034 — QC + window audit (visualization)#
Visual audit of QC flags + calibration window selection results across the full dataset. Used for periodic sanity checks before XPalm calibration runs.
Runs on the bundled synthetic sample.
import pandas as pd
import matplotlib.pyplot as plt
from palmwtc.config import DataPaths
from palmwtc.viz import set_style
set_style()
paths = DataPaths.resolve()
print(paths.describe())
DataPaths (source=sample (bundled synthetic), site=libz):
raw_dir = /home/runner/work/palmwtc/palmwtc/src/palmwtc/data/sample/synthetic
processed_dir = /home/runner/work/palmwtc/palmwtc/src/palmwtc/data/sample/Data/Integrated_QC_Data
exports_dir = /home/runner/work/palmwtc/palmwtc/src/palmwtc/data/sample/exports
config_dir = /home/runner/work/palmwtc/palmwtc/src/palmwtc/data/sample/config
extras = <none>
# Read QC flag summary from the synthetic parquet.

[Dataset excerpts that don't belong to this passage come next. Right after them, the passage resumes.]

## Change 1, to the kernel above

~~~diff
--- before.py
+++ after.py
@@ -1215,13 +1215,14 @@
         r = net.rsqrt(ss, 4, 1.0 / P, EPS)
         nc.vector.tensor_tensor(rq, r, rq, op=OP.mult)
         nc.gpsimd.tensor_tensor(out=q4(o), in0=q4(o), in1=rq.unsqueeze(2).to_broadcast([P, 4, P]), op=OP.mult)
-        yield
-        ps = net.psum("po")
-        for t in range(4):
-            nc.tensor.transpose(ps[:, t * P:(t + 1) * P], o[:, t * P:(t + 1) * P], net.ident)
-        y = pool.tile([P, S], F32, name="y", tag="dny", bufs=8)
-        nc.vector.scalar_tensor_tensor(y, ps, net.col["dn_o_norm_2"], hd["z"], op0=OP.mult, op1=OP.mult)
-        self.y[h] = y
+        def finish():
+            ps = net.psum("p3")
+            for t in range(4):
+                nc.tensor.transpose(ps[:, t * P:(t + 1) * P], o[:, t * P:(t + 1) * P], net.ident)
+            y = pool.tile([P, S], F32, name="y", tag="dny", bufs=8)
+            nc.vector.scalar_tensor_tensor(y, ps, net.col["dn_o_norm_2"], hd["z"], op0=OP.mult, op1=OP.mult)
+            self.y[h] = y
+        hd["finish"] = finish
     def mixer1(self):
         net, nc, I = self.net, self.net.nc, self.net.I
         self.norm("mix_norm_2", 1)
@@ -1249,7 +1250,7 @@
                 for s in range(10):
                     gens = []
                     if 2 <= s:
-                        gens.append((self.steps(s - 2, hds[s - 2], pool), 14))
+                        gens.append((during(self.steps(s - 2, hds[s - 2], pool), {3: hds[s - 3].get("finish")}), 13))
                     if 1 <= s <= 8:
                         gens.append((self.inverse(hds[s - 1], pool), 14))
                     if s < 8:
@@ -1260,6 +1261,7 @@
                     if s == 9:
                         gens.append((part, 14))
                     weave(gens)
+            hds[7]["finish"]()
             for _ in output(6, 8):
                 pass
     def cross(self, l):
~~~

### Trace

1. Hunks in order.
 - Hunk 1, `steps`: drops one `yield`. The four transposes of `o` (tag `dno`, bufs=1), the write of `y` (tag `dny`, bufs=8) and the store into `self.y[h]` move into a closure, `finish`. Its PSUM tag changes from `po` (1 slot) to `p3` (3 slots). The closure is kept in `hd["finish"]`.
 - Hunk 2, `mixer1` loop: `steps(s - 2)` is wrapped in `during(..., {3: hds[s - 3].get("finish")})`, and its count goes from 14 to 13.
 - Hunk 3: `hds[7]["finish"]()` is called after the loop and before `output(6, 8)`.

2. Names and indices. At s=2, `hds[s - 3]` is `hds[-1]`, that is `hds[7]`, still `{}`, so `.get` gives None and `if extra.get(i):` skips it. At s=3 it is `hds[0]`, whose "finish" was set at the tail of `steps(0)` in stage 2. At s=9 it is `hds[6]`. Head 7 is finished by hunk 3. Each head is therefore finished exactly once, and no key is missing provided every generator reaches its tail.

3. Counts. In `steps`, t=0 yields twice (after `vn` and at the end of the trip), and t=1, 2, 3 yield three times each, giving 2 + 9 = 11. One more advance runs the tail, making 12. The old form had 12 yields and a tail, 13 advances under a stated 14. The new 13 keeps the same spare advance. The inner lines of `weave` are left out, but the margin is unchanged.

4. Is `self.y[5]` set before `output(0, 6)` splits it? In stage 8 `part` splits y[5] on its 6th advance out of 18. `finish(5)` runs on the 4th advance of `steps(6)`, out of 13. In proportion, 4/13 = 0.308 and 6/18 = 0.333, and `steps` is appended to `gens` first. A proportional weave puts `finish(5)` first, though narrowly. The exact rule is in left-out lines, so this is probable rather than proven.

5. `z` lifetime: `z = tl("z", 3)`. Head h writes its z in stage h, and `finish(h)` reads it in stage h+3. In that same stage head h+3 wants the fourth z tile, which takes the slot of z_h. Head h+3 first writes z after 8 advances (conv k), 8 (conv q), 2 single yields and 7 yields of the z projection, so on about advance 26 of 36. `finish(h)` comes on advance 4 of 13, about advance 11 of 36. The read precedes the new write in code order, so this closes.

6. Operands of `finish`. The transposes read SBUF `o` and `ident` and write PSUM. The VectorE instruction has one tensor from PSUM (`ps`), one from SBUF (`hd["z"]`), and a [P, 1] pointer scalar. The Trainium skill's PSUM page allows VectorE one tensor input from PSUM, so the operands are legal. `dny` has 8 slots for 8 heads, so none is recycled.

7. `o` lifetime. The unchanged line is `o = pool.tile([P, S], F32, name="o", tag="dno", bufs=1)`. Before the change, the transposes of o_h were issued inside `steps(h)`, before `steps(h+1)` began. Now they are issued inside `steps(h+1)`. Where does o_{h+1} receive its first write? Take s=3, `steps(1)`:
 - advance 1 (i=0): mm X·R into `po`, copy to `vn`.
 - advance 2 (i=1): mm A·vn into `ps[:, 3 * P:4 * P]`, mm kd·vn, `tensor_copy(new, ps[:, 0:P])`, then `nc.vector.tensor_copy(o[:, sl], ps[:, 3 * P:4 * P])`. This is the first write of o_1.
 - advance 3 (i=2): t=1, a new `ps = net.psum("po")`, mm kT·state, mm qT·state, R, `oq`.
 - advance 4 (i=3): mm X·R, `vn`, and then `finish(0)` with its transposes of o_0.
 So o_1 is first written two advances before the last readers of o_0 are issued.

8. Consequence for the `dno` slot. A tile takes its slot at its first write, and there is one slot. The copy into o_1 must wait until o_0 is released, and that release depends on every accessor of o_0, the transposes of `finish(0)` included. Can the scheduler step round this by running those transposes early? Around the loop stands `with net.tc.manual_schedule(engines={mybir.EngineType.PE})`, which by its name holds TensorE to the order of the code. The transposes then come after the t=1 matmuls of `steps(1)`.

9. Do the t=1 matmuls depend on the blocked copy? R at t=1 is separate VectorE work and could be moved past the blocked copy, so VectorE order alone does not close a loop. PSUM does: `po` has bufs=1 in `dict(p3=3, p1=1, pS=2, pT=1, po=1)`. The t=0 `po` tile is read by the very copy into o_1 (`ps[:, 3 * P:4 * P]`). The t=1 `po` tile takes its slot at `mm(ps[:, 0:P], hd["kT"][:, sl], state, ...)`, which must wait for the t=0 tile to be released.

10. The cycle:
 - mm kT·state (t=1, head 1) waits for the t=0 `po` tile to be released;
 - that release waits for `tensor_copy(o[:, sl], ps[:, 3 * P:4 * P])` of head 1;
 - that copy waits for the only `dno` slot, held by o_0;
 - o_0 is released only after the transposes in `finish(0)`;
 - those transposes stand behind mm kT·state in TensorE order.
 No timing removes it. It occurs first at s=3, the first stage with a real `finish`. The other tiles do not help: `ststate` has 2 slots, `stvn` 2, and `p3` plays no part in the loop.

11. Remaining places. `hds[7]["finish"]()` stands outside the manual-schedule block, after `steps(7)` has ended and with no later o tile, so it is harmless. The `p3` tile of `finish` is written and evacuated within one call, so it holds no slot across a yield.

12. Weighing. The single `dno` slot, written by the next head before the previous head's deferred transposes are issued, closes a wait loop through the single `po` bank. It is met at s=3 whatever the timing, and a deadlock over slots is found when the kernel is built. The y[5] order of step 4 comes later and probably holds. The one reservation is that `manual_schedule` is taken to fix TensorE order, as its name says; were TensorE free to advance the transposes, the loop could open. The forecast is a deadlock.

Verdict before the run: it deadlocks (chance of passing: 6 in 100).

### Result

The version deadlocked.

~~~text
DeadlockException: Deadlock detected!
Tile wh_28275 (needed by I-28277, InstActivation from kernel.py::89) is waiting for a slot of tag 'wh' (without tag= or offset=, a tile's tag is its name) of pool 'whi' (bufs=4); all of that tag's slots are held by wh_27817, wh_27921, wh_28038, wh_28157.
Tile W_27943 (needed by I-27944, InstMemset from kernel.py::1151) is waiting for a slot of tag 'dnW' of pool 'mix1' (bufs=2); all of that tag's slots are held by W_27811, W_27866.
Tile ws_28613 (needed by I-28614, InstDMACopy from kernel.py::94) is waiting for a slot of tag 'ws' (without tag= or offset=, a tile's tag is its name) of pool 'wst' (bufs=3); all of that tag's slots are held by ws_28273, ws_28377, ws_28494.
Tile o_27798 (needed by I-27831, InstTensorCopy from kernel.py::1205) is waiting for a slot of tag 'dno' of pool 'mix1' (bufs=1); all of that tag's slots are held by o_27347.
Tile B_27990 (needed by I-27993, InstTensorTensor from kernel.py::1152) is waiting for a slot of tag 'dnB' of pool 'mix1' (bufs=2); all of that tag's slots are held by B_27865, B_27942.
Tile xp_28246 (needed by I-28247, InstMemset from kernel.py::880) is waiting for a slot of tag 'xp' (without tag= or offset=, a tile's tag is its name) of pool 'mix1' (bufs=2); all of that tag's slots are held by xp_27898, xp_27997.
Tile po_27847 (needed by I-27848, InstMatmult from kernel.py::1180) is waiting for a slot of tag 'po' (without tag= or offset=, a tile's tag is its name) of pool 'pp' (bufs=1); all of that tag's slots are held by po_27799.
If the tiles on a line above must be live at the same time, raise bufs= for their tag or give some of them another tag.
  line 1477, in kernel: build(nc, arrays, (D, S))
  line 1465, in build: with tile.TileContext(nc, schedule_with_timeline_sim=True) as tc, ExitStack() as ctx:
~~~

qc_path = paths.raw_dir / "QC_Flagged_Data_synthetic.parquet"
df = pd.read_parquet(qc_path, columns=["TIMESTAMP", "CO2_C1_qc_flag", "CO2_C2_qc_flag", "H2O_C1_qc_flag", "H2O_C2_qc_flag"])
counts = df[["CO2_C1_qc_flag", "CO2_C2_qc_flag", "H2O_C1_qc_flag", "H2O_C2_qc_flag"]].sum()
print("QC flag totals (1 = fail):")
print(counts.to_string())
QC flag totals (1 = fail):
CO2_C1_qc_flag 94
CO2_C2_qc_flag 0
H2O_C1_qc_flag 1
H2O_C2_qc_flag 2
fig, ax = plt.subplots(figsize=(8, 3))
counts.plot(kind="barh", ax=ax, color="#a23b72")
ax.set_xlabel("Flagged rows")
ax.set_title("QC flag counts per variable (synthetic sample, 1 week)")
plt.tight_layout()
plt.show()
Real LIBZ data typically shows < 5% flagged rows per variable. Sudden
spikes in any column point at a specific instrument event — chase via
docs/measurement_log/<sensor>.md to attribute.